I talebani vincenti entrano a Kandahar: in una notte conquistati 13 distretti

di Piero Orteca, da Remocontro, 5 luglio 2021

Neppure il tempo di festeggiare la più grande fuga occidentale mai vista al mondo, e i talebani hanno conquistato il distretto chiave di Panjwai, nella sua ex roccaforte di Kandahar l’antica capitale, dopo una notte di combattimenti con le forze governative.
La caduta di Panjwai arriva due giorni dopo che le forze Usa e Nato hanno lasciato la base aerea di Bagram, vicino Kabul, da dove hanno guidato per due decenni le operazioni contro i talebani.
Nelle ultime settimane, i combattimenti si sono intensificati in diverse province e i talebani dichiarano di avere il controllo di oltre 100 dei quasi 400 distretti del Paese.
La partenza delle forze straniere da Bagram ha alimentato i timori che i talebani possano intensificare ulteriormente la loro offensiva.
Alexandria Arachosia di Alessandro Magno 2350 anni fa, fino a diventare, attraverso secoli di storpiature, Kandahar.

L’impossibile conquista

Dall’Afghanistan scappano tutti gli improbabili “conquistatori”: lo hanno fatto gli Inglesi un paio di secoli fa, la stessa cosa è capitata ai Sovietici dopo l’invasione degli anni Ottanta del secolo scorso e, in cauda venenum, adesso tocca agli Americani. E a tutta la compagnia di processione che si sono trascinati appresso dopo l’11 Settembre del 2001. Ergo, la notizia arrivata un paio di giorni fa con grande spolvero di comunicati, per la verità, era abbastanza scontata. A Bagram, la grande base aerea situata 60 km a nord di Kabul, ora nelle mano dei governativi afghani e forse, presto, di un contingente turco un po’ NATO e un po’ islamico, sperando con questo di tenere lontani i talebani che già ronzano attorno a Kabul e alla fortezza occidentale accanto.

Analisi pessimiste

John Raine, Senior Adviser del governo britannico, la vede male, perché pensa che i talebani andranno all’attacco e non onoreranno il patto firmato in Qatar che li obbligava a sbarrare le porte ad Al-Qaeda e all’Isis. Per dirla tutta, manco Joe Biden, in fondo in fondo, appare molto ottimista, se è vero che alla conferenza stampa di venerdì scorso alla Casa Bianca ha scansato tutte le domande sull’ Afghanistan, ritenendolo un argomento che porta “infelicità”. E che probabilmente si trascina dietro anche un sacco di rogne, se è vero che pur volendo rispettare la data dell’11 settembre per il ritiro generale, in Afghanistan rimarranno sempre tra 700 e 1000 soldati Usa. Destinati a mettere una pezza, per quello che sarà possibile, alle voragini che si apriranno.

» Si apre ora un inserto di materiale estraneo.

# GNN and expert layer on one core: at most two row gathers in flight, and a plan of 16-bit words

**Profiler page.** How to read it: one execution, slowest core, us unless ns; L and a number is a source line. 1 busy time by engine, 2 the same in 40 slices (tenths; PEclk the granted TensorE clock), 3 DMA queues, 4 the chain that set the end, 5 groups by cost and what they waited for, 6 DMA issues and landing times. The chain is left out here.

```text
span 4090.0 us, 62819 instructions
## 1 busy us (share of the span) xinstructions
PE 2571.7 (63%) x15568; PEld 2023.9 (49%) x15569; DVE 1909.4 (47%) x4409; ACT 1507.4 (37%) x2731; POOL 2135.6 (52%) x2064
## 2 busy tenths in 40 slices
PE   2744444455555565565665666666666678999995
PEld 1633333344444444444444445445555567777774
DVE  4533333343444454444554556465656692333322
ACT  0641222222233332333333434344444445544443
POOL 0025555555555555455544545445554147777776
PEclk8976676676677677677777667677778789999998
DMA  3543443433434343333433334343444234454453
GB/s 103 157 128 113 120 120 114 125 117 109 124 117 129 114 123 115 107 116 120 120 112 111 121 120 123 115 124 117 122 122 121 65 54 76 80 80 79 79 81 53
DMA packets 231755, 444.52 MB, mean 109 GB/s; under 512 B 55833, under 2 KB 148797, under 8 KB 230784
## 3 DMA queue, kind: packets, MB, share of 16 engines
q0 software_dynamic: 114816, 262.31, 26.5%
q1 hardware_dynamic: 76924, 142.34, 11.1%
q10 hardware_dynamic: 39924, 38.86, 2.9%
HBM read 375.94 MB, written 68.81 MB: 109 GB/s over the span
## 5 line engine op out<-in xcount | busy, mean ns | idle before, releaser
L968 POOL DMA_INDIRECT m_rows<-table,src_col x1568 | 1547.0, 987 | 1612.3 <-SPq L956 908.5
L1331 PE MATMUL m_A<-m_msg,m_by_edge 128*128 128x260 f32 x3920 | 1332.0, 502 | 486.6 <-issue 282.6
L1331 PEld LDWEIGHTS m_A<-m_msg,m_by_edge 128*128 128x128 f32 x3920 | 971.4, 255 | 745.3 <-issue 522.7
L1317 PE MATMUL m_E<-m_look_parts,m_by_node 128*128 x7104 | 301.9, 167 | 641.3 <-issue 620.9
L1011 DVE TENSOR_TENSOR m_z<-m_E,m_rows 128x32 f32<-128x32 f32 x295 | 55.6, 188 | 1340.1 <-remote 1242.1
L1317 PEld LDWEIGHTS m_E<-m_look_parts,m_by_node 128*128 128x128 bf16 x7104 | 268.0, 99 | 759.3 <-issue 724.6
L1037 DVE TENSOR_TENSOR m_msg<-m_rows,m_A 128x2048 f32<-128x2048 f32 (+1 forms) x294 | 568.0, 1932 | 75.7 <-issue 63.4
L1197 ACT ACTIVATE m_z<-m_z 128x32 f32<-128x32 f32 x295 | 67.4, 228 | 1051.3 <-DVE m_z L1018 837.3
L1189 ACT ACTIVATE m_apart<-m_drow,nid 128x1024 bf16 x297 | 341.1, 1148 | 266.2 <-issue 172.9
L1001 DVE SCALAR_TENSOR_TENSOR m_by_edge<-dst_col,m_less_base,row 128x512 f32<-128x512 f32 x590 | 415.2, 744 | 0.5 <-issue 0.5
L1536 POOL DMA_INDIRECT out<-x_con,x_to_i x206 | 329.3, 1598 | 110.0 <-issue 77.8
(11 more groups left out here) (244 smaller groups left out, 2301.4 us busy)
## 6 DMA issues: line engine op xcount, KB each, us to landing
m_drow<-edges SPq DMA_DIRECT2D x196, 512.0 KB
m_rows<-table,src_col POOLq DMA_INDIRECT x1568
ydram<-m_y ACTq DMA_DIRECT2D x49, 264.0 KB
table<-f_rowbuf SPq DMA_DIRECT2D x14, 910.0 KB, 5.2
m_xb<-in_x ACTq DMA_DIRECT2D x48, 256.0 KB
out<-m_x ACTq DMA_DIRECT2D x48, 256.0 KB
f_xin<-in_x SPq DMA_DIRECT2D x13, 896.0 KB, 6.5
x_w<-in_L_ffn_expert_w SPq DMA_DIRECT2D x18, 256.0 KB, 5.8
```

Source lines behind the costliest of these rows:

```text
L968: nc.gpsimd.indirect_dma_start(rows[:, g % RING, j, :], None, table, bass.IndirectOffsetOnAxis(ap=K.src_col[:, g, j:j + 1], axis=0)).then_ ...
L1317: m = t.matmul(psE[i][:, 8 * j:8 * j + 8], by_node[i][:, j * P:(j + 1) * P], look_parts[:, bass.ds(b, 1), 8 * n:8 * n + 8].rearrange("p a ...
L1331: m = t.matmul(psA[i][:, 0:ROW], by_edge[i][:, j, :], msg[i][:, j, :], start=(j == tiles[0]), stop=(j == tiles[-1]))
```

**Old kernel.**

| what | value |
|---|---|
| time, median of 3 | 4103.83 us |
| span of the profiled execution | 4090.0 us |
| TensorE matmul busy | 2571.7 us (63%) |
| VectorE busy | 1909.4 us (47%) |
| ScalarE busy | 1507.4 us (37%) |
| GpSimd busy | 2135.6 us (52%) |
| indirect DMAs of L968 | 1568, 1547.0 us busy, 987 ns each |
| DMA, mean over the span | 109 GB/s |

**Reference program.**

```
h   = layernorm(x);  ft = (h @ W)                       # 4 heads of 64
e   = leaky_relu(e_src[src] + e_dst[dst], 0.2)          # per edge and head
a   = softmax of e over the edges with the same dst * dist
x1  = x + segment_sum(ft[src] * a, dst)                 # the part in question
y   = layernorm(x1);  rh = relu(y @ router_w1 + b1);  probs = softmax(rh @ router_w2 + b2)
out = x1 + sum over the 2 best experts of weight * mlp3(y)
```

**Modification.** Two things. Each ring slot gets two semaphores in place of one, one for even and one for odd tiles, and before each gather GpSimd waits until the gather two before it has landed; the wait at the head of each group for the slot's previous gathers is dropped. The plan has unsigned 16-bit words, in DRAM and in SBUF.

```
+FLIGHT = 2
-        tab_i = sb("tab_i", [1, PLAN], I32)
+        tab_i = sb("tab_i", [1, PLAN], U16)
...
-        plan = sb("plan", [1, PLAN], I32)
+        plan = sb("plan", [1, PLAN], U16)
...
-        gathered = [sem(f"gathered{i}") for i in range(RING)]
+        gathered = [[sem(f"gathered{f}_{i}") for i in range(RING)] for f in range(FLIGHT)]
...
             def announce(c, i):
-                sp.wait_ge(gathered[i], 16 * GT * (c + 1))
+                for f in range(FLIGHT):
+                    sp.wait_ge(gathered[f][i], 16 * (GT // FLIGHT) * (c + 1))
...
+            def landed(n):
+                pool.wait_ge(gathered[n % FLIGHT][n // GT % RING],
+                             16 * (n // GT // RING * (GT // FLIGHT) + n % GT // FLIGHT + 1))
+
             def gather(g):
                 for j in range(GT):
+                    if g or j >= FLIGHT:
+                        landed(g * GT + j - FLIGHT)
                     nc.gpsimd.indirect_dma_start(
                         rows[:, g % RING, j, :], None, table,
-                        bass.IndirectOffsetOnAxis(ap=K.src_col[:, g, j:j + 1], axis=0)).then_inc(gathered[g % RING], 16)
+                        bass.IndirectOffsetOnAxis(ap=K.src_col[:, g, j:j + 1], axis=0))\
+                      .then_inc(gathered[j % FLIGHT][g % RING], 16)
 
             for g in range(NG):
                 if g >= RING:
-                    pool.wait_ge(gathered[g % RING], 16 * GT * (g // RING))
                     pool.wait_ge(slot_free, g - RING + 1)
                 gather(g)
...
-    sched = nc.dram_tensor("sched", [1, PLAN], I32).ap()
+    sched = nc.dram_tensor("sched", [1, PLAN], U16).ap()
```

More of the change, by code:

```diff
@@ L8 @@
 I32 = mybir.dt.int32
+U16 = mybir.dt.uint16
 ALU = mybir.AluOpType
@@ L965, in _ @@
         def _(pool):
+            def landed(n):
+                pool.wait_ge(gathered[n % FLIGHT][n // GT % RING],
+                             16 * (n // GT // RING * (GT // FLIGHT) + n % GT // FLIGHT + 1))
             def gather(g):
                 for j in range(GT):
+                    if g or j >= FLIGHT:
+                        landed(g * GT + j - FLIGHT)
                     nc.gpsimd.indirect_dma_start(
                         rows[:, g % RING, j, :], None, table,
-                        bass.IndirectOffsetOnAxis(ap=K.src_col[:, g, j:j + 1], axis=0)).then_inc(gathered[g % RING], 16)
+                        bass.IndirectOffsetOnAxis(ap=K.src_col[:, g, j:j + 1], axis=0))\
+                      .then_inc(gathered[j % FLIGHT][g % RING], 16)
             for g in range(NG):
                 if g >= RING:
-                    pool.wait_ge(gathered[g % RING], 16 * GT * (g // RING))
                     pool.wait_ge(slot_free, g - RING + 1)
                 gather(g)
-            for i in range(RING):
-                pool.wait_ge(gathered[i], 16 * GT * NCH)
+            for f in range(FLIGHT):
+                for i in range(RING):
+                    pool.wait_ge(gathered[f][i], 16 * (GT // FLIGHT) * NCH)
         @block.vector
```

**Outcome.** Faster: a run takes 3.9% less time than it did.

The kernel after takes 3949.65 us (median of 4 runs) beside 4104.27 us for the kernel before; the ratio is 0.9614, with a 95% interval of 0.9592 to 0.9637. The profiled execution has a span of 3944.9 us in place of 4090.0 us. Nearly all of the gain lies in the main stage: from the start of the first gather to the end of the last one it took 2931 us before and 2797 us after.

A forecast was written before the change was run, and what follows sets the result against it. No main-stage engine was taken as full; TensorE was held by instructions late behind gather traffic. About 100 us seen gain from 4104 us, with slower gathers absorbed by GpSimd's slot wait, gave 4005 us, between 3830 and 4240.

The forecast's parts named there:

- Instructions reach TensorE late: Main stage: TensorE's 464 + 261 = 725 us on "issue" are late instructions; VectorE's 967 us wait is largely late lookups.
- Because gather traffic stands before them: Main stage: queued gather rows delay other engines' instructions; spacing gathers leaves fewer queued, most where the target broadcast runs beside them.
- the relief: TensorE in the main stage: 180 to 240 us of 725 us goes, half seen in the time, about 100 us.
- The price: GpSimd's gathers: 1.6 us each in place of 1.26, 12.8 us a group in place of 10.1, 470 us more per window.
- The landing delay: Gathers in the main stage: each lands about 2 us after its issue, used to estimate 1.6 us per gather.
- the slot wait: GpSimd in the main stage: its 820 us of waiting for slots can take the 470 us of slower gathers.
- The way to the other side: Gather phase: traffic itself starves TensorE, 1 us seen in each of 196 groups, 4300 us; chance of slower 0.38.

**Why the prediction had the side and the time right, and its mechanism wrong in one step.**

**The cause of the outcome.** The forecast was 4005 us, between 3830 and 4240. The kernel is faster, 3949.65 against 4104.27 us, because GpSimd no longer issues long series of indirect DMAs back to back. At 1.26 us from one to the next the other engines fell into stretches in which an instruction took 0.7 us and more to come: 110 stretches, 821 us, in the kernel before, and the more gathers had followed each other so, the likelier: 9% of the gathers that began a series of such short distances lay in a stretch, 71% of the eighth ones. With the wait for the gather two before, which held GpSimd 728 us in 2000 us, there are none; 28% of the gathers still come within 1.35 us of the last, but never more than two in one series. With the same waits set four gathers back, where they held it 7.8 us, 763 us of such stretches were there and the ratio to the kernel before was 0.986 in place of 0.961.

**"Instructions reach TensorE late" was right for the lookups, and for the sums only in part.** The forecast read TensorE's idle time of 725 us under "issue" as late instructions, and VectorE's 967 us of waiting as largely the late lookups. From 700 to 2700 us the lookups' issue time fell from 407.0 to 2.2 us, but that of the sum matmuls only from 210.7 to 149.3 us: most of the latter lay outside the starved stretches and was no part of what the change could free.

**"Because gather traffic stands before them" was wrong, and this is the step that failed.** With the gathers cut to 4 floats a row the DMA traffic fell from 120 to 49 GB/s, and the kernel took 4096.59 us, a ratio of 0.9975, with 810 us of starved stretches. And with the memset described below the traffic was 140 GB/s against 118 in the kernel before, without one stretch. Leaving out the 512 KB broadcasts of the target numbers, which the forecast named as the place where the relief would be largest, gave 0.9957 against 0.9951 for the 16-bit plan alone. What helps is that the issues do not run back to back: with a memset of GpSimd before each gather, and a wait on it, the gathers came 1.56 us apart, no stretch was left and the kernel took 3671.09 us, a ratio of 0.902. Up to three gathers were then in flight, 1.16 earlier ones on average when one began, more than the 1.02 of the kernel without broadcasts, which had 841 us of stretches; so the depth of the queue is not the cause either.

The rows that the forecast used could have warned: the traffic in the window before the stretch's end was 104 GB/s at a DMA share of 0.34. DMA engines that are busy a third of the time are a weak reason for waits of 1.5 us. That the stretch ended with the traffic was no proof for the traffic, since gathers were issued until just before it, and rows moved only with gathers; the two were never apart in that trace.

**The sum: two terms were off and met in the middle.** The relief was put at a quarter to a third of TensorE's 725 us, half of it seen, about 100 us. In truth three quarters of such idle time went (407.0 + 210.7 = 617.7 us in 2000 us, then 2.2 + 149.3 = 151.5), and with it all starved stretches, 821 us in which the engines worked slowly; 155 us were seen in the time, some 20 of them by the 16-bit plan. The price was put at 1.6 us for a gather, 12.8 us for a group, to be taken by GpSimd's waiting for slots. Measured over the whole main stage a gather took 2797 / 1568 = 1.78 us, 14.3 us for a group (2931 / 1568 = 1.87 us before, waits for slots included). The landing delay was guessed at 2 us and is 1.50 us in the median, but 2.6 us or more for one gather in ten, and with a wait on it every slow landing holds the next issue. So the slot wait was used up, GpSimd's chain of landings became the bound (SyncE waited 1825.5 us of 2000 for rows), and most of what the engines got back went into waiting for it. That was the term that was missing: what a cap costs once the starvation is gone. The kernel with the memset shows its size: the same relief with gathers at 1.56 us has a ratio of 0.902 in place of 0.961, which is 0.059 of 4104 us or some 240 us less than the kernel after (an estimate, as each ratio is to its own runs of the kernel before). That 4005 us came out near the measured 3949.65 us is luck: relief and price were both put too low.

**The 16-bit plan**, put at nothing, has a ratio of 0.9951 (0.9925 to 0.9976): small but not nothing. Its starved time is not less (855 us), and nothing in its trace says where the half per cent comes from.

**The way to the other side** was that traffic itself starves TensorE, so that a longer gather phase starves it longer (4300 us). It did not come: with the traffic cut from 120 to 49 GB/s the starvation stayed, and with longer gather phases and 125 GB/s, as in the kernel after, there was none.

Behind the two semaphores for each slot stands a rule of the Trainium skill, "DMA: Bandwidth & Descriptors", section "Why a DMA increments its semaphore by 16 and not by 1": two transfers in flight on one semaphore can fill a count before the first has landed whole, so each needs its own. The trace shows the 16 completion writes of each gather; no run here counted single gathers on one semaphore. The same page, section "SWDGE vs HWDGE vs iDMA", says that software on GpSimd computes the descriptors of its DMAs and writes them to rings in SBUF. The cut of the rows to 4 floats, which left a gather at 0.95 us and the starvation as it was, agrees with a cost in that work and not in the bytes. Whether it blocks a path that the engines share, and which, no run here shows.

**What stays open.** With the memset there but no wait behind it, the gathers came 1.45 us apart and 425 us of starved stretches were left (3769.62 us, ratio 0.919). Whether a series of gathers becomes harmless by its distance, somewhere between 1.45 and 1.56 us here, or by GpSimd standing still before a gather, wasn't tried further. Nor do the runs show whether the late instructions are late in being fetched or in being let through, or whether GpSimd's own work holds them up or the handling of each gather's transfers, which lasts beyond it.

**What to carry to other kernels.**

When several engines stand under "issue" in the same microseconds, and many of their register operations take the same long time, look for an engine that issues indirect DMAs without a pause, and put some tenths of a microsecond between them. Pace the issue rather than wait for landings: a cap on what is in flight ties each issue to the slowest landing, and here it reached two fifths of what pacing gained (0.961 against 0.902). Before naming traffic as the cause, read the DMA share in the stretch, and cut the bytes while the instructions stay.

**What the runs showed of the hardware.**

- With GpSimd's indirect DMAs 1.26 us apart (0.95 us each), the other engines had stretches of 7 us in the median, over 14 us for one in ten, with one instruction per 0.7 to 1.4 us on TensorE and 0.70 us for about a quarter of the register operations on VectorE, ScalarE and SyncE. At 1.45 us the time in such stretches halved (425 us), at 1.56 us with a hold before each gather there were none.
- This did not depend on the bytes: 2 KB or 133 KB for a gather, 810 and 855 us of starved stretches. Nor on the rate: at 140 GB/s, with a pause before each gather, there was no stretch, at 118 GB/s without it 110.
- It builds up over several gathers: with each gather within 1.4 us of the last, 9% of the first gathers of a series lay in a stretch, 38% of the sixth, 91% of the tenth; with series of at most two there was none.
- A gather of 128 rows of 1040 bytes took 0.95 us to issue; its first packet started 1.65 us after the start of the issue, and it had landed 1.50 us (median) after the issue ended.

Fuga e attacco talebano in sincrono

Sì, perché il presidente americano ha deciso di tagliare il nastro del ritiro dando un colpo secco di forbici, proprio mentre i talebani sono partiti in tromba all’attacco in tutte le province. Ma la verità è che quasi 6500 morti a stelle e strisce bastano e avanzano per giustificare la fuga in massa dell’esercito Usa dal teatro di guerra più lungo della loro storia. Una specie di Vietnam scombiccherato e senza molto senso, dove alla fine chi viene dato per perdente in un arco di quattro lustri vince la guerra perdendo tutte le battaglie. Ma se una volta era folle (fino a un certo punto) morire per Sarajevo o per Danzica, oggi evidentemente è ancora più folle morire per Kabul. Così l’abbandono di Bagram diventa il biglietto da visita di una strategia in cui dei perdenti di successo come gli americani, cercano di salvare le terga dopo aver perso la faccia.

Bagram, base-prigione

Il paradosso di tutta la vicenda è che l’aeroporto di Bagram (con due enormi piste d’atterraggio) l’hanno costruito i sovietici, l’hanno rimodernato gli Usa dotandolo di tutti i comfort come uno scalo a cinque stelle, e adesso se lo ritrova nelle mani il corrotto governo afghano che, molto presto, lo svenderà mattonella per mattonella ai tagliagole pashtun talebani. Che magari lo sfrutteranno per esportare la loro principale risorsa, che non è la mistica coranica ma la misticanza da oppio: cioè l’eroina. Naturalmente, tutte queste maldicenze fanno parte della cosiddetta democrazia “asimmetrica”. Ufficialmente, il chiacchierificio occidentale si è messo in moto per dimostrare che la presenza della coalizione in quelle lontane contrade è ormai stato raggiunto (per i talebani, si intende).

Il dopo Aghanistan nascosto

Ovviamente, le cose stanno in modo un tantino diverso. Biden sa benissimo che dopo la ritirata americana, l’Afghanistan diventerà un caso-scuola di come si alimenta una guerra civile senza quartiere. Al Dipartimento di Stato, al Pentagono e alla Cia sanno benissimo che ci sarà bisogno di continuare l’attività antiterrorismo che fino ad ora ha consentito di arginare l’offensiva della guerriglia jihadista. Perdendo Bagram e il resto delle basi che progressivamente e selettivamente saranno assaltate dai talebani, gli Americani devono identificare delle teste di ponte da utilizzare come basi per lanciare eventuali operazioni di “commando”. E qui casca l’asino, perché a Washington non si fidano dell’alleato più vicino, che sarebbe il Pakistan.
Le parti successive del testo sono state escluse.